Whatever the suffering of the Kriegskinder and their families, it is a fact that within three years of the end of the war in Europe former Bomber Command aircrews redeemed themselves under testing conditions by participating in the breaking of the Soviet blockade of Berlin.

In 1948-49, the sound of Merlin engines that hitherto had struck terror in Germany became music to the ears of 2.25 million Berliners. Their sole resource was drinking water; every other need—food, water, coal, fuel oil, generators, etc.—had to be carried in by air. A large proportion of the Allied contingent in the Berlin Airlift were decorated former heavy bomber and pathfinder crews.

With the same sense of duty that motivated them through the war, these men frustrated the Soviet aim to occupy the whole of Berlin by starving the Allied garrisons into submission. Had the Allies failed, and events taken a different turn, it is not beyond the bounds of possibility that Europe up to the Rhine could have been under Russian occupation, with untold repercussions to the governments of Italy and France—to say nothing of the humiliation of Britain and America in the eyes of the world.

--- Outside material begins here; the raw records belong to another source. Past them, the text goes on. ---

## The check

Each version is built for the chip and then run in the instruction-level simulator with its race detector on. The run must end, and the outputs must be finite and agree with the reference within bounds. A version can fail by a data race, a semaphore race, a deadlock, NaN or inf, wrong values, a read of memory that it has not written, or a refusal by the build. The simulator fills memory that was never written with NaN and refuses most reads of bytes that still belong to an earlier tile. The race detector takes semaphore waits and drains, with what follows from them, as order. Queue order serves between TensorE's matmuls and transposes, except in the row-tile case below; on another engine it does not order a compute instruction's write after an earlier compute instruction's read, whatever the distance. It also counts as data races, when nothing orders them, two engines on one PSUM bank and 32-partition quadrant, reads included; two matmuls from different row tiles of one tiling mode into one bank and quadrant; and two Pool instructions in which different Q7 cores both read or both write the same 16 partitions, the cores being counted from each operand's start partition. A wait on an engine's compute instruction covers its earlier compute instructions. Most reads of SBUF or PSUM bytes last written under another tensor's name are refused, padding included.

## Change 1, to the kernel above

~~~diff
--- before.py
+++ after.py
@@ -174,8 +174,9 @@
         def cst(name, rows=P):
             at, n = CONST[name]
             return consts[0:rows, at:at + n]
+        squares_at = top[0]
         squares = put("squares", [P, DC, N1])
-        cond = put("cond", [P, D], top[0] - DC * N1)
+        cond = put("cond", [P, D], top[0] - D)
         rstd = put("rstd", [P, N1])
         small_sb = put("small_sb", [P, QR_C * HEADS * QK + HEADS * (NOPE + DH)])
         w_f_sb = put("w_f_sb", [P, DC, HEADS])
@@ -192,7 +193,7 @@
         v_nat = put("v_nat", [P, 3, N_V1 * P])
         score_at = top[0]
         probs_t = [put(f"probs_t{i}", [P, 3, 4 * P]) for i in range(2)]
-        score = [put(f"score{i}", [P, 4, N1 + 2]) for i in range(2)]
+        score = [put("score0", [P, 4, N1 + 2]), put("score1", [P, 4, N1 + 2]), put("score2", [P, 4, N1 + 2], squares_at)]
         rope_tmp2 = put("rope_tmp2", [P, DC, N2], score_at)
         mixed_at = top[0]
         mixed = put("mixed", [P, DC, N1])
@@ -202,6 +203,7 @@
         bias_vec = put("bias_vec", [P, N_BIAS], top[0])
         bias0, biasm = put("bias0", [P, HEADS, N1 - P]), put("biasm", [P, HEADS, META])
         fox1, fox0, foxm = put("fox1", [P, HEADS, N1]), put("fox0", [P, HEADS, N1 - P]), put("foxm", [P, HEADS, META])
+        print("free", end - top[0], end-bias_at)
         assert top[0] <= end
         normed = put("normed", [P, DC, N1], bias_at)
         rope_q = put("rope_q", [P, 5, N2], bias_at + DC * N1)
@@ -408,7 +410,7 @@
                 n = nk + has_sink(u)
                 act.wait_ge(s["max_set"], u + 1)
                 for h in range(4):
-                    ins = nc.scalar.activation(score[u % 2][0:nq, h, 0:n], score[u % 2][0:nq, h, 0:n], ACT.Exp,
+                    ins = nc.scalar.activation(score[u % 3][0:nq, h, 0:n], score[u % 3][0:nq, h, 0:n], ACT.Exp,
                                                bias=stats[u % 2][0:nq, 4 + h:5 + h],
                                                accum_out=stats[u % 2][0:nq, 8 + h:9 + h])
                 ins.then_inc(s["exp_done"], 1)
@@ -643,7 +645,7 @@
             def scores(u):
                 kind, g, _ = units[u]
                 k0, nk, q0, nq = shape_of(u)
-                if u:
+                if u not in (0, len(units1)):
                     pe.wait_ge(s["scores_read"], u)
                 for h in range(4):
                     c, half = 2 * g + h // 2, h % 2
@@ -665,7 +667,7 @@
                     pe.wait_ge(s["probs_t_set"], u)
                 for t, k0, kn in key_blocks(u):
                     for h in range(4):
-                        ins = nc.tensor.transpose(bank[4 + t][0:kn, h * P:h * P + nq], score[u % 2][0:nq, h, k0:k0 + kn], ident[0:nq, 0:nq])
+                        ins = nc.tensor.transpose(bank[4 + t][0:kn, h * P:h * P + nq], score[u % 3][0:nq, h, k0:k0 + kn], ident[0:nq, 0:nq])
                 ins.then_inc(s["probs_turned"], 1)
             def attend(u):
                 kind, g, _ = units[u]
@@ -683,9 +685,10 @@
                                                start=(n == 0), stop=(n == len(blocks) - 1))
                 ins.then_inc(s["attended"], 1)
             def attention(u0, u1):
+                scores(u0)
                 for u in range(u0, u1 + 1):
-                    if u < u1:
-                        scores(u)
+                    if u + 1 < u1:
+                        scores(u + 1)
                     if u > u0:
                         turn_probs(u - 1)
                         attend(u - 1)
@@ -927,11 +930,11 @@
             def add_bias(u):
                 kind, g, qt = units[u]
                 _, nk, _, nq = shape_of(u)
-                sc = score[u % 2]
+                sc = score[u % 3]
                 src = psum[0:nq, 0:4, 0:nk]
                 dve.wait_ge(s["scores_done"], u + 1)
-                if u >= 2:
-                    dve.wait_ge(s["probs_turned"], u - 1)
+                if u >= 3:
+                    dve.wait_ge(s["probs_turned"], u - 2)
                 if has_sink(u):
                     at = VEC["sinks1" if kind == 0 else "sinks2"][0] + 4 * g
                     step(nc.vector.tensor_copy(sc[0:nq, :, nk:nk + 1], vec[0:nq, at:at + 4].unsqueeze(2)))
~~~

In December 1948 Churchill, as Leader of the Opposition, made a speech in which he congratulated Ernest Bevin (British Foreign Secretary) and his colleagues upon the success, surpassing expectation, of the prodigious airlift to feed the people of Berlin. The airlift taught the people of Germany on the other side of the Iron Curtain—in a way which no speeches, arguments or promises could do—that their future lay in ever closer association with the western world. (See the official biography, vol. 8, “Never Despair”hy Martin Gilbert, page 448).

Unlike America and Australia, Britain has never seen fit to recognise officially the part played by her personnel in this pivotal event in the history of Europe: an air supply operation unsurpassed to this day in magnitude, duration and intensity.

Whatever Etienne’s findings, I hope he will feel able to conclude his thesis by indicating that air supremacy need not be destructive and that it can be a powerful weapon in resolving differences without resorting to arms.